Data records ::
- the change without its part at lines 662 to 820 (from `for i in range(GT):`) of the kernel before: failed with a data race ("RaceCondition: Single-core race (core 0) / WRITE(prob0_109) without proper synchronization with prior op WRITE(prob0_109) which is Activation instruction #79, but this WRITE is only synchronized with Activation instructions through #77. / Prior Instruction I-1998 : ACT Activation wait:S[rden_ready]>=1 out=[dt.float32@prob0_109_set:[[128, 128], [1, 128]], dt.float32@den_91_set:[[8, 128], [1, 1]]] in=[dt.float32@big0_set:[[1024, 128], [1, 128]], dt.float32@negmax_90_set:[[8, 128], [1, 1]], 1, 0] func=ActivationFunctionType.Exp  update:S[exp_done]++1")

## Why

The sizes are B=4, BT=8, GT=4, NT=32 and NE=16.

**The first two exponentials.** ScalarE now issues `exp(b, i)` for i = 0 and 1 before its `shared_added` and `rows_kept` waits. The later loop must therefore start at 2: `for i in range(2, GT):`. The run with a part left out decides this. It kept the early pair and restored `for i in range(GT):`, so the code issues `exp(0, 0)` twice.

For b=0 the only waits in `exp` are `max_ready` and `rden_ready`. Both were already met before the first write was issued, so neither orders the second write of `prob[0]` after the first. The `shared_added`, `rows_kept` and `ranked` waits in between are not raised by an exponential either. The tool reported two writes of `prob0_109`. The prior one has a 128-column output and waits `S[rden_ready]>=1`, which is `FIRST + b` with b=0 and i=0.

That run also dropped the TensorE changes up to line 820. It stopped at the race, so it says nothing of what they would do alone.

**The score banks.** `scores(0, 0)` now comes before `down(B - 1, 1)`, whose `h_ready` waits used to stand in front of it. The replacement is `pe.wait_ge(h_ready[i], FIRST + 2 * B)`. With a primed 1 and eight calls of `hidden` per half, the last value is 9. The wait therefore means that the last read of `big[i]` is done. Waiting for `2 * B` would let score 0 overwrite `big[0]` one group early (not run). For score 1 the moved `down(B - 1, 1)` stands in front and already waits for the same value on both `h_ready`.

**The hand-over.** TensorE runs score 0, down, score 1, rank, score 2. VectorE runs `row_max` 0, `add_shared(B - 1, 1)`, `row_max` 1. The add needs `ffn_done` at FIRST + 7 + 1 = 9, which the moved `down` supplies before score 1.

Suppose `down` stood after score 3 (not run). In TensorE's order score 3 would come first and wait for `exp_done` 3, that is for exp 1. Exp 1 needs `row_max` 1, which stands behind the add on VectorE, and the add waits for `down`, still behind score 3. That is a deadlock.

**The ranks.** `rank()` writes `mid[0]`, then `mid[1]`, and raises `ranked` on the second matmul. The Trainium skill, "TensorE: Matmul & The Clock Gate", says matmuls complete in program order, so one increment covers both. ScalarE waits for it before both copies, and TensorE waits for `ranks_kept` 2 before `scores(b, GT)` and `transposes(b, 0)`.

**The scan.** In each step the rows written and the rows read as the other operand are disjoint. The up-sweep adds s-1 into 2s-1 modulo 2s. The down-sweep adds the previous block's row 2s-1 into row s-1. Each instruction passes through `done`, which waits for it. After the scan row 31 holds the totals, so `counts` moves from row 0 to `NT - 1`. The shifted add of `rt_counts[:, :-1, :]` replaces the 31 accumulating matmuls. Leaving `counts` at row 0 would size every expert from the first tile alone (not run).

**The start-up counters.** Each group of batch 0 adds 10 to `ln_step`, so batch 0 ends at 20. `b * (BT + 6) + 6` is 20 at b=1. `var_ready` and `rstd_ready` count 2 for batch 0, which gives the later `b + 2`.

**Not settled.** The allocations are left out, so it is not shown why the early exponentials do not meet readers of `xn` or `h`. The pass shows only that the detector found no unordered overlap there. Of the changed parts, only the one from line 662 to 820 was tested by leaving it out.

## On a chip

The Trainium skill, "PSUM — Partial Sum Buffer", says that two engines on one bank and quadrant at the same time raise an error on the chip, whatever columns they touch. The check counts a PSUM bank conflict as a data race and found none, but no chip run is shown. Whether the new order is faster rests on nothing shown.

Directions :: Among the lines above, find those with the string "ranked" and copy them.

Answer space ::
For b=0 the only waits in `exp` are `max_ready` and `rden_ready`. Both were already met before the first write was issued, so neither orders the second write of `prob[0]` after the first. The `shared_added`, `rows_kept` and `ranked` waits in between are not raised by an exponential either. The tool reported two writes of `prob0_109`. The prior one has a 128-column output and waits `S[rden_ready]>=1`, which is `FIRST + b` with b=0 and i=0.
**The ranks.** `rank()` writes `mid[0]`, then `mid[1]`, and raises `ranked` on the second matmul. The Trainium skill, "TensorE: Matmul & The Clock Gate", says matmuls complete in program order, so one increment covers both. ScalarE waits for it before both copies, and TensorE waits for `ranks_kept` 2 before `scores(b, GT)` and `transposes(b, 0)`.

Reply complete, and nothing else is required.